Fortino has been compared to Joanna Newsom, and there are occasional moments when it sounds as if they come from the same musical family, but it's generally an inappropriate simile. Newsom's harp and affected vocals are about the accumulation, the rush of notes and words and foreignness; Fortino employs a similarly small palette -- primarily voice and acoustic guitar -- but uses as little as possible to achieve her effects, and her singing is measured, languorous, casual, and soothing. The space around and between the sounds is as essential as the notes themselves.
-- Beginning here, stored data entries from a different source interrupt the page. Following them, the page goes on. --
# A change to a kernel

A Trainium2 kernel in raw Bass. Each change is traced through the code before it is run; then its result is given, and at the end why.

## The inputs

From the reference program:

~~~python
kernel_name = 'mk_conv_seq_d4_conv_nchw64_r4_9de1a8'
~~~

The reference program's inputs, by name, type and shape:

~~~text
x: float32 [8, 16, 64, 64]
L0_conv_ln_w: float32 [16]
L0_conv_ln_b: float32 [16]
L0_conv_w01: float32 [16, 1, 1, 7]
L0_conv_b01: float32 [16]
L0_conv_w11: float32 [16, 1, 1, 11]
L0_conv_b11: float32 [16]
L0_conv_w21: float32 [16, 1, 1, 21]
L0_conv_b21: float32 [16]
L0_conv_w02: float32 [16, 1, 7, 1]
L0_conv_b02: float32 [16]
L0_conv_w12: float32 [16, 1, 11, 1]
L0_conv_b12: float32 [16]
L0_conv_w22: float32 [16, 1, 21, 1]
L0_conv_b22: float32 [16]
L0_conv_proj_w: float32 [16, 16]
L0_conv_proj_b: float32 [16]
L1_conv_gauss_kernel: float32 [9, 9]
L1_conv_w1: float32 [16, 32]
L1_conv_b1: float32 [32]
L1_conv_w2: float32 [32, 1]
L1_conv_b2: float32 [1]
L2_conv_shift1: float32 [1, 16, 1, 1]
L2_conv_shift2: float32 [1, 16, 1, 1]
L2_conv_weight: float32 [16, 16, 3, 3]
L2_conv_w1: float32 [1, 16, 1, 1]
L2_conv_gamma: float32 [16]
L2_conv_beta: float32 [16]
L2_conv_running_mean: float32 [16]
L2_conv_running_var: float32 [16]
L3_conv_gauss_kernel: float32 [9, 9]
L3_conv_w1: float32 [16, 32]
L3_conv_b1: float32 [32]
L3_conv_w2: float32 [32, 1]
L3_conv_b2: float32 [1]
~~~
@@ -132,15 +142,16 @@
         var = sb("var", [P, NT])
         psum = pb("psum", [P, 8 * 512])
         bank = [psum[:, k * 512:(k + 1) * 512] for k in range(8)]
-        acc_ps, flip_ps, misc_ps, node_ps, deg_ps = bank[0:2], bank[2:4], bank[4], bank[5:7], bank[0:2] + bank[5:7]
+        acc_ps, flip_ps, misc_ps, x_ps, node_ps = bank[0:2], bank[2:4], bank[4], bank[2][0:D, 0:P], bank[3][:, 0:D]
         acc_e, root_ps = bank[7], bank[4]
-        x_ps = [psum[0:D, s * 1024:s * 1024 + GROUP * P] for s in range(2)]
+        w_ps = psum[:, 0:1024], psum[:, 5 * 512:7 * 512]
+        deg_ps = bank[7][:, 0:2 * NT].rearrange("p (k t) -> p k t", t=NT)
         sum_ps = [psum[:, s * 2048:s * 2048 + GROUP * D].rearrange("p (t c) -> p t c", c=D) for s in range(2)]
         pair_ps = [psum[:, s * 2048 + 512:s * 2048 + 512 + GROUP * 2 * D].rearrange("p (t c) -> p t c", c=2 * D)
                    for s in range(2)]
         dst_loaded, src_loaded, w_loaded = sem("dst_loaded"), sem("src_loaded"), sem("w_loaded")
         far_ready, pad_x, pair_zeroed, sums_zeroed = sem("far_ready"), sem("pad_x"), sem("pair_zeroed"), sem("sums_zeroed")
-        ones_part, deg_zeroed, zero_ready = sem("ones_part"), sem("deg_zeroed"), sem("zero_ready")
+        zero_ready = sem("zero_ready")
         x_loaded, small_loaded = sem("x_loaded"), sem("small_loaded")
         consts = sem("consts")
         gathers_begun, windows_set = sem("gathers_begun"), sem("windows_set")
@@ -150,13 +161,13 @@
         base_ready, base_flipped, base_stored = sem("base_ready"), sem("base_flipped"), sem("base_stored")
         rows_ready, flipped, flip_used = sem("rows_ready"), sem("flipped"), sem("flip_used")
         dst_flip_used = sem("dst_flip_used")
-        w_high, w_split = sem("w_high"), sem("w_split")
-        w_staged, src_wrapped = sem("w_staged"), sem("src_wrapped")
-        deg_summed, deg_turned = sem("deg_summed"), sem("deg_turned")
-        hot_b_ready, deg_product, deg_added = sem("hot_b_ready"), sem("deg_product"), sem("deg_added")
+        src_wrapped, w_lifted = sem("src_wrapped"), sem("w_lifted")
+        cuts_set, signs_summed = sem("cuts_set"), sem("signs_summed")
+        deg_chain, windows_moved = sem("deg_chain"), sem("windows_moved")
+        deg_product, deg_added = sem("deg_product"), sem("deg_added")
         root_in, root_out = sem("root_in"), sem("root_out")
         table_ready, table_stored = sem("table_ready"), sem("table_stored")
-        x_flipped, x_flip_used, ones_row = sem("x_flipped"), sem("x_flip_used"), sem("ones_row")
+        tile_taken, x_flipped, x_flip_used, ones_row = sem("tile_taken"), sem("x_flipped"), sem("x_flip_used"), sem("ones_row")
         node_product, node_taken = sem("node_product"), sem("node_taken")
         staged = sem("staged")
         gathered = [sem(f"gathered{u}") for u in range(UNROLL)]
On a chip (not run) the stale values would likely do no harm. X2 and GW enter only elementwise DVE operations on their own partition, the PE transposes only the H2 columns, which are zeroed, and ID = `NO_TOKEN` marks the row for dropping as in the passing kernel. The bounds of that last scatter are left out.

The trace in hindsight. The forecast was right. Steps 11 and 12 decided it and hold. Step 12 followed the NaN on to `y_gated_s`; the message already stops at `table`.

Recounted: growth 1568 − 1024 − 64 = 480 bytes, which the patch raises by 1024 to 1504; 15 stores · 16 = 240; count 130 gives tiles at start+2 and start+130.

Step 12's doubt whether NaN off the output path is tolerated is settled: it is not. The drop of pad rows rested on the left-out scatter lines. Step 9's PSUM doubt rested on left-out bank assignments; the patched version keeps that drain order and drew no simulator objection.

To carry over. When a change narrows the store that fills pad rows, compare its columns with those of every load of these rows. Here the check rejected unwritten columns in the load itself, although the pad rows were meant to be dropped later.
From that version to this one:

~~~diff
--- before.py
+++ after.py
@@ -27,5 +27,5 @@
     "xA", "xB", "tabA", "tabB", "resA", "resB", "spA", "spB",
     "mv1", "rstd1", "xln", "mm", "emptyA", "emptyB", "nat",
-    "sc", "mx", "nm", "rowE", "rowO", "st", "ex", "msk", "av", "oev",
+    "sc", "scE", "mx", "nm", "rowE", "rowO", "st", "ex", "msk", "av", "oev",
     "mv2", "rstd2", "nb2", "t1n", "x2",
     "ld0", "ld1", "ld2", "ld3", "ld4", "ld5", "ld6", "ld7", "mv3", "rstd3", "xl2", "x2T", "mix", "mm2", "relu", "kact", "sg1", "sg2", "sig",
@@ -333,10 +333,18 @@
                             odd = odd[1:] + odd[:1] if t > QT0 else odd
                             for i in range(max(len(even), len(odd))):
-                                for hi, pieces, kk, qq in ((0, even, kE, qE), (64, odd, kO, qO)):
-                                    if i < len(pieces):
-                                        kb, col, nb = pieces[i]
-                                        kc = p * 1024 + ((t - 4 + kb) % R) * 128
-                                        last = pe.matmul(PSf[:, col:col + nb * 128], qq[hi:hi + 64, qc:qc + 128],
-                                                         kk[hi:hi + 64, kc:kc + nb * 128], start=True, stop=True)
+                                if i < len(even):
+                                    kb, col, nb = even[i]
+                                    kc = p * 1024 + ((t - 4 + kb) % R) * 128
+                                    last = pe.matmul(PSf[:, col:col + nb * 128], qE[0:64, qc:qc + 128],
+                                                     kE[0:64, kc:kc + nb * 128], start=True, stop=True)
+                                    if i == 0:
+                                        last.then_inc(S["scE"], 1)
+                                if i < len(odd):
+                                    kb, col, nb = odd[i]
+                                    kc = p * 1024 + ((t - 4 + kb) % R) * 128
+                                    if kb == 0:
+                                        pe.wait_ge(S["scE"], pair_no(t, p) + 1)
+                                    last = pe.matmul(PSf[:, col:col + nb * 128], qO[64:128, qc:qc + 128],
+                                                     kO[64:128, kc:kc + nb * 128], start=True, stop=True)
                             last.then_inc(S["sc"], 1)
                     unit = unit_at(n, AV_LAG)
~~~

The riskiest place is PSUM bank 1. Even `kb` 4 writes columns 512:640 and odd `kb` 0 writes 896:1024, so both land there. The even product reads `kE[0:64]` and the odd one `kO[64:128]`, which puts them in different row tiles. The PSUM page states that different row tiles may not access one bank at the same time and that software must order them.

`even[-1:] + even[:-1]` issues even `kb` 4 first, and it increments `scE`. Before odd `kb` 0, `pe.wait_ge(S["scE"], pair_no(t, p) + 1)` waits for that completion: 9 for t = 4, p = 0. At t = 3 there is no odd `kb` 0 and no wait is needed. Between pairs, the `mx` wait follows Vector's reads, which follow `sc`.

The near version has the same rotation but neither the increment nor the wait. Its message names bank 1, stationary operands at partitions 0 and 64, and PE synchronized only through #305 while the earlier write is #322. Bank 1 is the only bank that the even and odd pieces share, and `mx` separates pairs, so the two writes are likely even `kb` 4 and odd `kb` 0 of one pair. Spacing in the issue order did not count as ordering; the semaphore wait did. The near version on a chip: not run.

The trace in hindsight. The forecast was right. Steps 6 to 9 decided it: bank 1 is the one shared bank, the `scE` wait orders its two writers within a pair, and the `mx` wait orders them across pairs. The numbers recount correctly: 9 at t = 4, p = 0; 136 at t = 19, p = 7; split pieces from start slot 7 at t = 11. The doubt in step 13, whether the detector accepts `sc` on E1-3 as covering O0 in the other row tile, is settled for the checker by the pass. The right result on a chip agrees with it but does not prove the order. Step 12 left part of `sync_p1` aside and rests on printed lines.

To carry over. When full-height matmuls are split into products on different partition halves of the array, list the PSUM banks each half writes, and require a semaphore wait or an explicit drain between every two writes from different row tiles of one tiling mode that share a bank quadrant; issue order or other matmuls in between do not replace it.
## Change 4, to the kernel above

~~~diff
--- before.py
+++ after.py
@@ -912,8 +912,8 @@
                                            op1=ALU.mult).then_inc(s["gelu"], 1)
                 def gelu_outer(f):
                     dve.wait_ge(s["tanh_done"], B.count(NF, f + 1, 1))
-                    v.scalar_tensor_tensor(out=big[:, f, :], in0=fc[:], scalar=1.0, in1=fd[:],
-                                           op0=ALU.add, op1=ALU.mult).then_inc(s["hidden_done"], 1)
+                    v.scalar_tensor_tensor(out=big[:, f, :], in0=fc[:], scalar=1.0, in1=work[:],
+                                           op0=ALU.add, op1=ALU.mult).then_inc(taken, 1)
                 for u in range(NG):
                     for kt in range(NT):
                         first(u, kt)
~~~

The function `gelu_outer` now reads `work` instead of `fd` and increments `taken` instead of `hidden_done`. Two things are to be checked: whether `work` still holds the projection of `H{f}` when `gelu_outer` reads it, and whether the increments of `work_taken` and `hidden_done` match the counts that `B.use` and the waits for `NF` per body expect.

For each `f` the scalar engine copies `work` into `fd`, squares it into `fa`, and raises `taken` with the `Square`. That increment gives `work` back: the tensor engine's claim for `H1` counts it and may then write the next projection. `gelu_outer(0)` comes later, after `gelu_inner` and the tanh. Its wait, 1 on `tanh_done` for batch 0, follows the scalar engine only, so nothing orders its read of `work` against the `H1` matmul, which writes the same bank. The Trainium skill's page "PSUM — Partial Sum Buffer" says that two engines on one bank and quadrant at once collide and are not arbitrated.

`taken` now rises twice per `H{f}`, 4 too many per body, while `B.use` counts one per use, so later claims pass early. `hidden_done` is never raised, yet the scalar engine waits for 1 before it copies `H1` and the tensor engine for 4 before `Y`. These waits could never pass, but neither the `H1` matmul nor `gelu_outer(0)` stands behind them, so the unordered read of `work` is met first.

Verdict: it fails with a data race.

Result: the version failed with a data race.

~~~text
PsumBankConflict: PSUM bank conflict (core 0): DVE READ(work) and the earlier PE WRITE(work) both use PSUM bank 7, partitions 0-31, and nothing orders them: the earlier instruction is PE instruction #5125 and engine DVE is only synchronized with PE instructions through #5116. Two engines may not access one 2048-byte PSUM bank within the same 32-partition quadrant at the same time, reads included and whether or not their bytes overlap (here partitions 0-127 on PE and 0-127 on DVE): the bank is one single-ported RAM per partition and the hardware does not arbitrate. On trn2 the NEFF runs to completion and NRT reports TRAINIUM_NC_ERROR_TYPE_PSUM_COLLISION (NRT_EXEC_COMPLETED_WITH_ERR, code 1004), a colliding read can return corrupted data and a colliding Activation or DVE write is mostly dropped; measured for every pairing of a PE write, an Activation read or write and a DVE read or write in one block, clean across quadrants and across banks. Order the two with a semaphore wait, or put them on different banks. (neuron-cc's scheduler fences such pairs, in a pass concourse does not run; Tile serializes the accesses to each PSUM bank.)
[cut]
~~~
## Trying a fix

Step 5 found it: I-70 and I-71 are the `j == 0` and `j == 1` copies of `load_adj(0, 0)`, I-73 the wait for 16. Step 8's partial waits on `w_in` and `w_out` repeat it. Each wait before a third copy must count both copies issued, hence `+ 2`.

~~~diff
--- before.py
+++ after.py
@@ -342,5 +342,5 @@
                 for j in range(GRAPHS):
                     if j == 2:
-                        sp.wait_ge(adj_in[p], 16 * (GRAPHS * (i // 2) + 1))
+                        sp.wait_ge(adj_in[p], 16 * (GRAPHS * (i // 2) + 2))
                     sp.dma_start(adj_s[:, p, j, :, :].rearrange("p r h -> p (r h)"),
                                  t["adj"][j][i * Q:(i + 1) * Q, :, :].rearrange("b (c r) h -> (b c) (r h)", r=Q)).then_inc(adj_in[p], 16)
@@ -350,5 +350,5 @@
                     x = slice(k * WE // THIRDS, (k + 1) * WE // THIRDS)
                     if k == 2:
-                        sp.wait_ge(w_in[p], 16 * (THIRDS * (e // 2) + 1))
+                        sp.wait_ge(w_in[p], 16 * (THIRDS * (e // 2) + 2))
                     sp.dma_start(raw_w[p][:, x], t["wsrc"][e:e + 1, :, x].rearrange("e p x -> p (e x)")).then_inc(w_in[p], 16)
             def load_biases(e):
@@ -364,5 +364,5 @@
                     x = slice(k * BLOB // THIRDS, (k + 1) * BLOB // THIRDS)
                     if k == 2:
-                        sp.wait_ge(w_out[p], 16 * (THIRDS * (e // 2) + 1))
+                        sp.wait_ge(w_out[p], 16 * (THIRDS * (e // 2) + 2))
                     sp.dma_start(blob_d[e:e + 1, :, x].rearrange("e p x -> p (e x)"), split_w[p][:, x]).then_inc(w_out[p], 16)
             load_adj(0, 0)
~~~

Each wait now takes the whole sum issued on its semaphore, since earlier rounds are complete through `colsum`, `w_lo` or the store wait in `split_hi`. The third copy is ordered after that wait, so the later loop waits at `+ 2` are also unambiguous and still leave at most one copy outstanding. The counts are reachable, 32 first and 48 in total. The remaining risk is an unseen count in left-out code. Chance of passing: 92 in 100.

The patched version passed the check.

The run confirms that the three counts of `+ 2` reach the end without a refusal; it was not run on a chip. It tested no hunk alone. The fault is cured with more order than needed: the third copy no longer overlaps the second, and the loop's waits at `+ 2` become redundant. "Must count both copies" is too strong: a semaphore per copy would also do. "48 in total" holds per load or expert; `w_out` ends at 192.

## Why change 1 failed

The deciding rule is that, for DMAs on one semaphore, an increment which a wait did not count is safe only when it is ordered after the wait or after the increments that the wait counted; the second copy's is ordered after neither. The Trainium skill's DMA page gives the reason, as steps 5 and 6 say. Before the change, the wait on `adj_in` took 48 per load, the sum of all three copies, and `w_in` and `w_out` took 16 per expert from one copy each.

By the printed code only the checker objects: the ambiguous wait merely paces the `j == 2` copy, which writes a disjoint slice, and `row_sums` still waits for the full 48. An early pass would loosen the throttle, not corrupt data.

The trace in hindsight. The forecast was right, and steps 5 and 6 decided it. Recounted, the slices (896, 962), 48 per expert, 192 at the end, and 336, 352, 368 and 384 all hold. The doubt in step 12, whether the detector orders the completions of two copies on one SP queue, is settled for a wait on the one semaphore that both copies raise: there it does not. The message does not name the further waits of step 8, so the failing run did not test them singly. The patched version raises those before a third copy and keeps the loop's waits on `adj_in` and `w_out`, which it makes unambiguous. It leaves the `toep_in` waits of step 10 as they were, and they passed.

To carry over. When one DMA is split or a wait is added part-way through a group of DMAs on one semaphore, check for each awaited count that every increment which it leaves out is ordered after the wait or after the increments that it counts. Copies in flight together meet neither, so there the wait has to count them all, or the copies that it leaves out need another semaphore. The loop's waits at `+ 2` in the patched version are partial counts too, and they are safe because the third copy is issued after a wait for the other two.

"I feel like I'm more comfortable with myself than I was then ... ," Fortino said of the difference between her two Sub Pop full-lengths. "I felt like I hid behind a lot of stuff on Hands Across the Void. I was really cautious about the way I was recording. I wanted to do a good job, because it was my first record and it was on Sub Pop ... . I wasn't willing to take risks. I was just too freaked out."
I'd be lying if I said Life on Earth was instantly compelling. But over the past month, Life on Earth has grown on me like moss; it's distinctive and daring in its nakedness, and it rewards quiet courtesy.